FreeBSD supports a framework for fast packet I/O in netmap. It allows applications to access interface devices without the need to go through the host stack (assuming the existence of support from the device driver). Packet generators taking advantage of this framework can generate packets at line rates for even reasonably small packet sizes. The netmap source also includes pkt-gen, a sample packet generator application that utilizes the netmap framework. The open-source community has also created a number of applications utilizing netmap and pkt-gen, allowing for easier interactive testing as well as easy automation for common scenarios. One such application is ipgen. It also includes a built-in option to benchmark packet generation. iPerf is a popular network performance measurement tool. It outputs easy to understand bandwidth numbers particularly relevant to end users of client devices. iPerf3 includes a length parameter that allows control over the UDP datagram size, allowing the simulation of packet generation similar to pkt-gen and ipgen.
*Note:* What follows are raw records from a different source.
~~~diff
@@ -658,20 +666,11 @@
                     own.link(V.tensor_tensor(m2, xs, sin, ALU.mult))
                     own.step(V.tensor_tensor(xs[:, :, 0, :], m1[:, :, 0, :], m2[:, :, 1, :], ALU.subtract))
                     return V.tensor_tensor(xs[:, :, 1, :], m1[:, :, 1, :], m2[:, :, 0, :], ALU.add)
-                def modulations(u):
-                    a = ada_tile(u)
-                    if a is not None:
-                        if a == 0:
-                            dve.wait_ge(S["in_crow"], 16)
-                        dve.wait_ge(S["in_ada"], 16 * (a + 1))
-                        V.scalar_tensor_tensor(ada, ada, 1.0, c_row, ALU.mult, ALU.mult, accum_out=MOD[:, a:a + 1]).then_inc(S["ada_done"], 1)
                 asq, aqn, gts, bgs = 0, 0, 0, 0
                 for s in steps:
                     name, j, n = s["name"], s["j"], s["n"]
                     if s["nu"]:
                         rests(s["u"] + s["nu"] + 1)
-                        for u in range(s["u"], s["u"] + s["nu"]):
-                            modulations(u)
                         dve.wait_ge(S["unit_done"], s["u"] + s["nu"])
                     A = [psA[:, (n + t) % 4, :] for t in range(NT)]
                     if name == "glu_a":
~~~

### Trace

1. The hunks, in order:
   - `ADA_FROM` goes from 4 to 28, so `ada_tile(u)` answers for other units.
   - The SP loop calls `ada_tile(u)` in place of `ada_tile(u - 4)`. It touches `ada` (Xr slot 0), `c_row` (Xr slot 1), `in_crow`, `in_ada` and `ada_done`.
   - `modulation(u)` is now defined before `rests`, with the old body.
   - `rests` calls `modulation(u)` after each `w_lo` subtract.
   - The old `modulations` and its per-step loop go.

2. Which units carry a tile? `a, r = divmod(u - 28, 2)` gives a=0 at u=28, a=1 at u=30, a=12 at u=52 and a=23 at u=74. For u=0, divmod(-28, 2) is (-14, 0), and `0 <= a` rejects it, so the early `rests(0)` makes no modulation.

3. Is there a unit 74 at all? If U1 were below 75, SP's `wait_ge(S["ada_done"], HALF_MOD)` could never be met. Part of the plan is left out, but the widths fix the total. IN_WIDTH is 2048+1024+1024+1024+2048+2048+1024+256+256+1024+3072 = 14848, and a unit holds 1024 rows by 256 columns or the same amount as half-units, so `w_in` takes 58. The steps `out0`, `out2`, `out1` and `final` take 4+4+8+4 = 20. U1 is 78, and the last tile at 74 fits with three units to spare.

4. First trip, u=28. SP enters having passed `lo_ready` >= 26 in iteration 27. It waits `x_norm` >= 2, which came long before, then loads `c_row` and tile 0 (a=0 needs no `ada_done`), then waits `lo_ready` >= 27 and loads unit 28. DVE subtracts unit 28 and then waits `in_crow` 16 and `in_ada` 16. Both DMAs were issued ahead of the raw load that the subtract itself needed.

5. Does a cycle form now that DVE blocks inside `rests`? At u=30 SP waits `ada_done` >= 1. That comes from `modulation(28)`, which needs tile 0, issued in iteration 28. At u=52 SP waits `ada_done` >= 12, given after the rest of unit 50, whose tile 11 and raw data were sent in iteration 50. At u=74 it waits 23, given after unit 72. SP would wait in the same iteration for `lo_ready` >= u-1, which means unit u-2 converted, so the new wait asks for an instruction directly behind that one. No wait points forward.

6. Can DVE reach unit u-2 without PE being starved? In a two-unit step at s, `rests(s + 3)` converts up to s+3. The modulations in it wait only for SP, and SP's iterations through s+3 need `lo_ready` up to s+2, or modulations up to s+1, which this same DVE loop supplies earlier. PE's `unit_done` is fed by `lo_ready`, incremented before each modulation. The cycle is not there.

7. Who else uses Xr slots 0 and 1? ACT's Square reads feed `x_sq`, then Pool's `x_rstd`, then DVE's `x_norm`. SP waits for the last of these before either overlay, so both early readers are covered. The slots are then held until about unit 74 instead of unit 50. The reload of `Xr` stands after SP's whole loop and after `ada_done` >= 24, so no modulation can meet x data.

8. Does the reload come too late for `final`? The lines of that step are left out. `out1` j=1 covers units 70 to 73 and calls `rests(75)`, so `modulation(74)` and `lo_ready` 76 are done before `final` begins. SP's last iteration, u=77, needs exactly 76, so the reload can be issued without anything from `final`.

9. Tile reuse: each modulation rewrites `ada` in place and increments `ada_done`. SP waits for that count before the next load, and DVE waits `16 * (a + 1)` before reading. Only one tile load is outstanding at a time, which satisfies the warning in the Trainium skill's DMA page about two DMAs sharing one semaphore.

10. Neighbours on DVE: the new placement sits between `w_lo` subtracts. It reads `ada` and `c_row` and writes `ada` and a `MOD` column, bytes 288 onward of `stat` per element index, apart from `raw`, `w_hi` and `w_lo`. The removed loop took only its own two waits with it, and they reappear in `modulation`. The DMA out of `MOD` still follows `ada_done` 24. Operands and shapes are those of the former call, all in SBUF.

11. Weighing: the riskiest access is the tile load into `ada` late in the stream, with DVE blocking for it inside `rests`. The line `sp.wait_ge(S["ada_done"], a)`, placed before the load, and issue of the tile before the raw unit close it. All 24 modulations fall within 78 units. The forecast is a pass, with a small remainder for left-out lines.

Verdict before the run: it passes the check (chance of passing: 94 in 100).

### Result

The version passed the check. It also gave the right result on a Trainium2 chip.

In the rest of this section, we benchmark each of these options on various machines in our testbed under different conditions. This includes the dimunitive Compulab fitlet-XA10-LAN with four gigabit LAN ports. It is an attractive x86-64 system for embedded networking applications requiring multiple network ports. While it is not in the same class as the other server systems being tested in this section, it does provide context to folks adopting these types of systems for packet generation / testbed applications.

iPerf3

The iPerf3 benchmarking tool is used to get a quick idea of the networking capabilities of end-user devices. In its most common usage avatar, various options such as the TCP window size / UDP packet length are left at default. The ability to alter the latter does provide an avenue to explore the packet generation capabilities of iPerf. Though iPerf allows the length parameter to be set to very high values for the UDP datagram size (up to the maximum theoretical value of around 64K), going above the MTU results in fragmentation.

`iperf3 -u -c ${ServerIP} -t ${RunDuration} -O 5 -f m -b 10G --length ${pktsize} 2>&1`

As part of our testing, the source was configured to send UDP datagrams of various lengths ranging from 16 bytes to 1500 bytes across the DUT in router mode, as shown in the testing script extract above.

The bandwidth drop when going from 1472 to 1500 for the datagram length is explained by fragmentation. Protocol overheads tag more bytes on top of the length parameter passed to iPerf3, and that exceeds the minimum configured MTU in the network path. Packet generators are expected to saturate the link bandwidth for all but the smallest packet sizes. The results above suggest that usage of iPerf3 for this purpose is not advisable.

ipgen

The ipgen tool is considered next because it has a built-in benchmark mode. This mode doesn't actually place the generated packets on the network interface - rather it is a pure test of the CPU and the memory subsystem's capability to generate raw packets of different sizes. Multiple instances of the packet generator running simultaneously need to be bound to different cores in order to obtain the best performance.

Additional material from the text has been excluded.